La quiebra de Bioceres S.A. —la sociedad fundacional del holding biotecnológico— no se resolvió con un trámite relámpago. Detrás de la resolución firmada por el juez Fernando Mécoli (Civil y Comercial, 6ª Nominación de Rosario) se acumuló un expediente de más de 2.100 fojas, armado a lo largo de dos meses de presentaciones, pedidos judiciales y anexos contables que anticipan una etapa compleja: verificación de créditos y revisión del itinerario societario que desembocó en la insolvencia.
El proceso se inició formalmente con el primer escrito ingresado el 29 de diciembre de 2025. A partir de allí, la empresa fue sumando documentación a requerimiento del juzgado: balances, certificaciones contables, planillas y referencias a la reconfiguración societaria de 2025, que incluyó movimientos vinculados al holding que tiene como activo central a Bioceres Crop Solutions (BIOX) y operaciones aprobadas por organismos de control en Estados Unidos.
“Pequeña quiebra”, no: el juzgado sorteó una sindicatura clase A
Un dato llamativo del expediente es que los representantes legales de la firma intentaron encuadrar el caso en un procedimiento de “pequeña quiebra”, un carril pensado para situaciones típicamente asociadas a pymes. El planteo no prosperó: finalmente se sorteó una sindicatura clase A, una señal de que el tribunal interpretó que el volumen, el entramado y la dimensión económica del caso exceden por mucho un trámite simplificado.
En tribunales, el razonamiento es lineal: el expediente no solo es voluminoso por la cantidad de papeles, sino por la trama transnacional que rodea a Bioceres. La combinación de negocios que reordenó el grupo —con eje en la fusión con Moolec y el desembarco del uruguayo Juan Sartori como inversor y luego como hombre fuerte del directorio de la S.A. que terminó quebrada— agrega capas de complejidad jurídica y técnica.

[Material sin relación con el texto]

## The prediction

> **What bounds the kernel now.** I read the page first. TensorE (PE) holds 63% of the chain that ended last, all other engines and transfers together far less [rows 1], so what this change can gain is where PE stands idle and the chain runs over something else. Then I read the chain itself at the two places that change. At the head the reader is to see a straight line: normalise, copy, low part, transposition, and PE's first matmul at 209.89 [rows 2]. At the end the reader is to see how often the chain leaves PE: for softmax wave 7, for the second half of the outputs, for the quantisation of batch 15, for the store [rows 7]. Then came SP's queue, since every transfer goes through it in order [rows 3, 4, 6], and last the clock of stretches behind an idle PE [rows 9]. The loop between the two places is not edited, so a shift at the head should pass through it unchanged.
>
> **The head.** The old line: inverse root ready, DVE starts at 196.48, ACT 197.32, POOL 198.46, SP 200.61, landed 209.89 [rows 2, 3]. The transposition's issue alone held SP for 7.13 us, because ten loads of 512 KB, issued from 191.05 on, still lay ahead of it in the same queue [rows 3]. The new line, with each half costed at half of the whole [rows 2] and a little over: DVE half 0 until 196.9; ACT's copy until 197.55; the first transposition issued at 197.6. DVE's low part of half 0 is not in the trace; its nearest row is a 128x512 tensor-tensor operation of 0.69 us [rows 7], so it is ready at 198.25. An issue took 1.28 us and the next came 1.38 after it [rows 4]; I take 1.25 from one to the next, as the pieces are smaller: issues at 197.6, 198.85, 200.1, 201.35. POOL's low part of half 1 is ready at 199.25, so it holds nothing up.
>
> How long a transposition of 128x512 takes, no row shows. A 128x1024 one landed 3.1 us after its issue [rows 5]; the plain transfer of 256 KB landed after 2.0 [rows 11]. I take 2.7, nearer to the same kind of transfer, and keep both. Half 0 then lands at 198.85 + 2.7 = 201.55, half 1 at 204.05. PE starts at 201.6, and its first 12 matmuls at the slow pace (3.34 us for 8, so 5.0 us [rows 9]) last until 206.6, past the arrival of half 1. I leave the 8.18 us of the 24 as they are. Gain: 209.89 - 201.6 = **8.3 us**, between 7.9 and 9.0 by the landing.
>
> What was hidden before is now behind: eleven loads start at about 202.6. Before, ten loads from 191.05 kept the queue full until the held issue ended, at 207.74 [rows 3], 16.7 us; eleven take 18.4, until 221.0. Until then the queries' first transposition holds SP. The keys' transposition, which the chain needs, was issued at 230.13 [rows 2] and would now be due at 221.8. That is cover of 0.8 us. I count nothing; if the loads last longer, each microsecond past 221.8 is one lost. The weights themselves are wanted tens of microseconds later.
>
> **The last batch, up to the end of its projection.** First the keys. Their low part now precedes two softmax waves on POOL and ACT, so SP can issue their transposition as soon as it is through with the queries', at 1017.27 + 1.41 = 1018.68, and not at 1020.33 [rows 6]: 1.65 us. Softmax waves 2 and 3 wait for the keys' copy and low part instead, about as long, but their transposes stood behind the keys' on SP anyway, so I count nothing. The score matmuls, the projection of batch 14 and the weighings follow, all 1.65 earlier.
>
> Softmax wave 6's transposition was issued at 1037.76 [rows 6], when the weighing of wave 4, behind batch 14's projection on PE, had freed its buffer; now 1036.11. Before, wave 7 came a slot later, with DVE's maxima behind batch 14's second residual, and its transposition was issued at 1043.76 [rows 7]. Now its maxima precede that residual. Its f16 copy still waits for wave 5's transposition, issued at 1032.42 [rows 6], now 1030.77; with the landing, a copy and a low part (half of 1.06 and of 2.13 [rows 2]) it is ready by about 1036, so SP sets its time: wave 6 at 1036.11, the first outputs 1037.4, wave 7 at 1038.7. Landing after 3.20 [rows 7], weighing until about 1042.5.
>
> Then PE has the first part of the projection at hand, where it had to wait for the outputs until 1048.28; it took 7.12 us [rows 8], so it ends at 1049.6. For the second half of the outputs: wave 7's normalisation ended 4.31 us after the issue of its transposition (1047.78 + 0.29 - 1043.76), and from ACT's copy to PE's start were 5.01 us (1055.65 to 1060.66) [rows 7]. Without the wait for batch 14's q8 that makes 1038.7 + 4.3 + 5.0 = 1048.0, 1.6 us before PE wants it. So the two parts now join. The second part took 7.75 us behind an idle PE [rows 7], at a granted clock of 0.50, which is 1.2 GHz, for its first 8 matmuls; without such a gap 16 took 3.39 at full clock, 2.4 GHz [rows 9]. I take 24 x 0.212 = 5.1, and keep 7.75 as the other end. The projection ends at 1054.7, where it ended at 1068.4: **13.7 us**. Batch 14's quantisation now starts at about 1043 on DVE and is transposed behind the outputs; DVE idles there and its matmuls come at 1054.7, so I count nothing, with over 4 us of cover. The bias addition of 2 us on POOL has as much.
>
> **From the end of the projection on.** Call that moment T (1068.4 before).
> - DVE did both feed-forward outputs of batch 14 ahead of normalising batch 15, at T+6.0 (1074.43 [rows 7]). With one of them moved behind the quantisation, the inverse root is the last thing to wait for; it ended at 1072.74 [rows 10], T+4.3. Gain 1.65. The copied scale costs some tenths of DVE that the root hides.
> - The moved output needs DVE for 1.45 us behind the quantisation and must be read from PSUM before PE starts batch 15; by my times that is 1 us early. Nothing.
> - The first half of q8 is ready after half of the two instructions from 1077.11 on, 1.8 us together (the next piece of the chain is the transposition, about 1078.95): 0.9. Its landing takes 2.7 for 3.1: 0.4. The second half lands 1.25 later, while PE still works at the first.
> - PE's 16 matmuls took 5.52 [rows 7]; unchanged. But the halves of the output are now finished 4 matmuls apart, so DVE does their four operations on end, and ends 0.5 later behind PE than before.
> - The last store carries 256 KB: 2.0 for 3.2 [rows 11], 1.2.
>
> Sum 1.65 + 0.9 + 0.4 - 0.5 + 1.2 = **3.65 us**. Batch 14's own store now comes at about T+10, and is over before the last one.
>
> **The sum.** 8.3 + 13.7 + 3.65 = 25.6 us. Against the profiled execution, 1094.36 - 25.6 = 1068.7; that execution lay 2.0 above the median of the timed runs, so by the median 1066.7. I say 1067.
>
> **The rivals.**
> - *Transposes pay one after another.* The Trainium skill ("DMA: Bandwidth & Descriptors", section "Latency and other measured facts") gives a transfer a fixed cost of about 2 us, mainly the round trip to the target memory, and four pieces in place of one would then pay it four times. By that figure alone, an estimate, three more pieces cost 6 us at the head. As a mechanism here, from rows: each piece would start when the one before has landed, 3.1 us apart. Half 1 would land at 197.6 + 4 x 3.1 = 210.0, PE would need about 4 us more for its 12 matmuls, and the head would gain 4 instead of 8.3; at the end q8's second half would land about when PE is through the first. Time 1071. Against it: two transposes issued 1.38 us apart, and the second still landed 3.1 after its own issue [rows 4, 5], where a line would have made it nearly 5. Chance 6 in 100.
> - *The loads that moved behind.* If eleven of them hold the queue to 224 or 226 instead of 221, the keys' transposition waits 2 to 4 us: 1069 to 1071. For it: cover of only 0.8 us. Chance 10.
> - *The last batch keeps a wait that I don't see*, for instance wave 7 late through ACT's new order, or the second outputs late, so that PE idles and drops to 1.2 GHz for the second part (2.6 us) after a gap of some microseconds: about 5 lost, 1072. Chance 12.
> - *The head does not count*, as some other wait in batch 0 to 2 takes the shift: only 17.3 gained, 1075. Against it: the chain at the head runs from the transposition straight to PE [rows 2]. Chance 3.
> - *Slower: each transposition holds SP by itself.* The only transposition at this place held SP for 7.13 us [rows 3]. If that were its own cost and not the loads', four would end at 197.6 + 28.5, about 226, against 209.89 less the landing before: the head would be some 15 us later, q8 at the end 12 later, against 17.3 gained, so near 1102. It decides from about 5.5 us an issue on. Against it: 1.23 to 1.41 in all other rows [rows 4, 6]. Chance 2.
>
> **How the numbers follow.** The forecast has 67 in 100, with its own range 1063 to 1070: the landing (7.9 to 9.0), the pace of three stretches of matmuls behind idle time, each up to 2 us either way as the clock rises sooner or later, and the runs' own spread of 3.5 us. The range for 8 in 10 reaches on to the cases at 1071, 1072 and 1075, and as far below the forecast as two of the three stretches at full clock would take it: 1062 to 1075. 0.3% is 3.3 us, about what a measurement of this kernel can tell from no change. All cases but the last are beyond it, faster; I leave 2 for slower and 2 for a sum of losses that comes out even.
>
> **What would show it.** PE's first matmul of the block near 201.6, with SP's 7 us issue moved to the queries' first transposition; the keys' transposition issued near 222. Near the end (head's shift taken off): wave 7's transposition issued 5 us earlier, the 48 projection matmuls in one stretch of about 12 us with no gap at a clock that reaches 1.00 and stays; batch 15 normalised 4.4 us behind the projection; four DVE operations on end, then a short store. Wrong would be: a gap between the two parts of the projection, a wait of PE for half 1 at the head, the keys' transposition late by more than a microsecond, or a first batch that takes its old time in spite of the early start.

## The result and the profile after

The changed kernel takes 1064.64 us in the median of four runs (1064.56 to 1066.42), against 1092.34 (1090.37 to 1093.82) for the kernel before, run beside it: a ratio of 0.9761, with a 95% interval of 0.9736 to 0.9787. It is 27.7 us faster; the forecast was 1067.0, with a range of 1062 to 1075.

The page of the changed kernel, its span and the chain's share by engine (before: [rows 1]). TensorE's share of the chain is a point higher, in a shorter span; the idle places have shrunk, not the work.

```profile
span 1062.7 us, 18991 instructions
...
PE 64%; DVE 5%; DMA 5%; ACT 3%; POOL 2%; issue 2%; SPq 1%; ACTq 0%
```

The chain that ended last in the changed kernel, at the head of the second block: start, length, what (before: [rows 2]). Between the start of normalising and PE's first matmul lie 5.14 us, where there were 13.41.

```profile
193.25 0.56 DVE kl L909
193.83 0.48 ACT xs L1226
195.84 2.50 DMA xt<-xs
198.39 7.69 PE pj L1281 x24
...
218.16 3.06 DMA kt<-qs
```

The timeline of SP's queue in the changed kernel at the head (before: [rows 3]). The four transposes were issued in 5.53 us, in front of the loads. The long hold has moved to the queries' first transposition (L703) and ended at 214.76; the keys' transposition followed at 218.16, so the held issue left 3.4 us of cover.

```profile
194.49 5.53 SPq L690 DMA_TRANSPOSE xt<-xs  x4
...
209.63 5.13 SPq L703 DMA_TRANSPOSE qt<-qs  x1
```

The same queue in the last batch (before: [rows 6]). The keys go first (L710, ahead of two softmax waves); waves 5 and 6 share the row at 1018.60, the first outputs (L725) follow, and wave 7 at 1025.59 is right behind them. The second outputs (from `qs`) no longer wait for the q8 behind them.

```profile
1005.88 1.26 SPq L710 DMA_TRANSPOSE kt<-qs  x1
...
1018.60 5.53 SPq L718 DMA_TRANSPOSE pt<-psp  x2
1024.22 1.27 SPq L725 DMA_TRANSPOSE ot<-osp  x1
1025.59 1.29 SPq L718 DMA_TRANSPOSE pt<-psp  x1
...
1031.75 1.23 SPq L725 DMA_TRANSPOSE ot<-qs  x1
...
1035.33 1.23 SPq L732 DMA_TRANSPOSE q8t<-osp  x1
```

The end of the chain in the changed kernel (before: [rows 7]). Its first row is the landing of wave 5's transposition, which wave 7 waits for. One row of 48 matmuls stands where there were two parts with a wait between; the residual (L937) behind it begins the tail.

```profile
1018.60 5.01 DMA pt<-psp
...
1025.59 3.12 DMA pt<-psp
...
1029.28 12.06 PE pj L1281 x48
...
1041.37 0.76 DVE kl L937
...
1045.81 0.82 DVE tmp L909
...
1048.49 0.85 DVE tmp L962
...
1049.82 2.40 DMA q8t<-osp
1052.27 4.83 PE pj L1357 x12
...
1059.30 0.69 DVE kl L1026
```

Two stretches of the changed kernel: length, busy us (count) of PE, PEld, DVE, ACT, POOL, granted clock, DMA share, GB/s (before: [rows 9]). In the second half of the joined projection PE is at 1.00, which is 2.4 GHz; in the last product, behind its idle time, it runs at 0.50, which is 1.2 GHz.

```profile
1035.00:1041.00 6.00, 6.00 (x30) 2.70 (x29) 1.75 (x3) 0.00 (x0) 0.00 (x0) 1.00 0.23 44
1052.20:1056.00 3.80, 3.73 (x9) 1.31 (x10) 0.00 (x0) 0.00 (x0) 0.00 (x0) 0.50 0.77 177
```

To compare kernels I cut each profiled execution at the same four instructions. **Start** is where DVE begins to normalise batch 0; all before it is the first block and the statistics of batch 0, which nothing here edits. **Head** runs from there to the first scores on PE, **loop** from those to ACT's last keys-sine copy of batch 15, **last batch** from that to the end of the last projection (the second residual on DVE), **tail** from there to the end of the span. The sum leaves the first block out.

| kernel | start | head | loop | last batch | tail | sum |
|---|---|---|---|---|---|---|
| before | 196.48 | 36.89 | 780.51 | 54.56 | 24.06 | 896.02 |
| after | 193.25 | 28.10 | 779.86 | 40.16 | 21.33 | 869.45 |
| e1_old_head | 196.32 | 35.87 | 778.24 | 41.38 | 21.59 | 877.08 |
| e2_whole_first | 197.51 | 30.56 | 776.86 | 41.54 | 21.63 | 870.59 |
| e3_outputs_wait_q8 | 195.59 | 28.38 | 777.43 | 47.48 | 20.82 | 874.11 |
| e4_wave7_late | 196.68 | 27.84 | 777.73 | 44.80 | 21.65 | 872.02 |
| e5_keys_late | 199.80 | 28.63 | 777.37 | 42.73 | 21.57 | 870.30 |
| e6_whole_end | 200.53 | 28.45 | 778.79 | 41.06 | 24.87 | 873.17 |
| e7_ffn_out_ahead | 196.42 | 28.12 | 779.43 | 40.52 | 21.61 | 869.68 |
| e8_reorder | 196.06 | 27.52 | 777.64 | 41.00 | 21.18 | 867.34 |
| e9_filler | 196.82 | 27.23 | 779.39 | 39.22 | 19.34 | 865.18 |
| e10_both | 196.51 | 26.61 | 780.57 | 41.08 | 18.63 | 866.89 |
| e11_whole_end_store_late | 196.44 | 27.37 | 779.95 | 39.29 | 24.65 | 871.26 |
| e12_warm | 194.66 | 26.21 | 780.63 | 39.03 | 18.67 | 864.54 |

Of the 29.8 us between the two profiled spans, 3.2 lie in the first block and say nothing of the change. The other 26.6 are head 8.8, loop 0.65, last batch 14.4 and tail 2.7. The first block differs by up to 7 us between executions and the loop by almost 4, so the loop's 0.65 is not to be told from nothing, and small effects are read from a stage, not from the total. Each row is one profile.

De hecho, antes de habilitar el trámite, el juzgado exigió “bajo presión” que se incorporara toda la documentación vinculada a esas operaciones.
Pasivo récord y cesación de pagos confesada
En la presentación, la empresa reconoció el estado de cesación de pagos y expuso un pasivo que, según distintas fuentes documentales incorporadas al expediente, ronda los $226.000 millones, equivalentes a aproximadamente US$158 millones al tipo de cambio utilizado en las planillas internas.
Entre los acreedores figura un tenedor de Obligaciones Negociables, Draco, que habría ejecutado acciones que tenía en su poder. Aun así, habría quedado un saldo pendiente cercano a US$60 millones, siempre de acuerdo a la información incorporada al trámite. Esa ejecución aparece como el evento que precipitó la autopresentación en quiebra y, en el plano político-empresario, alimentó el discurso del sector alineado con Sartori para cargar responsabilidades sobre la conducción anterior, con Federico Trucco como principal apuntado.
La “foto” de PwC: patrimonio neto negativo
Dentro del paquete documental también se incorporó una certificación contable elaborada por PwC que toma como “foto” patrimonial el cierre de junio de 2025 y arroja un patrimonio neto negativo del orden de US$110 millones. Ese registro refuerza el argumento central del proceso concursal: la compañía no solo debía más de lo que podía pagar, sino que exhibía un deterioro patrimonial profundo.
Planillas internas y un activo con cifras contradictorias
El expediente, sin embargo, también expuso inconsistencias: aparecieron planillas internas en formato Excel —sin firma de contador público— con desacoples importantes sobre el activo declarado. Mientras un archivo consignaba poco más de $5.000 millones, otro elevaba esa cifra a casi $47.000 millones. El punto fue observado en el trámite previo, aunque no terminó siendo determinante para la decisión final.
La conclusión judicial, según reconstruyen en tribunales, se apoyó en un dato objetivo: el pasivo declarado superaba largamente al activo y la propia deudora admitía la imposibilidad de pago. Con esos parámetros, la normativa concursal deja poco margen: corresponde abrir la quiebra.
Lo que viene: créditos, responsabilidades y lupa sobre el reordenamiento societario
Con la quiebra ya abierta y la sindicatura designada, comienza el tramo más sensible: la verificación de créditos, la determinación fina del pasivo y el análisis del recorrido que llevó a que la sociedad “madre” del grupo quedara concentrando deudas. En el ambiente judicial dan por hecho que el caso no se agota en números: por el tamaño del expediente y el historial reciente del holding, el proceso puede abrir preguntas sobre decisiones societarias, administración y eventuales responsabilidades, en una disputa donde los nombres propios —Trucco y Sartori— ya dejaron de ser un telón de fondo para convertirse en parte del expediente.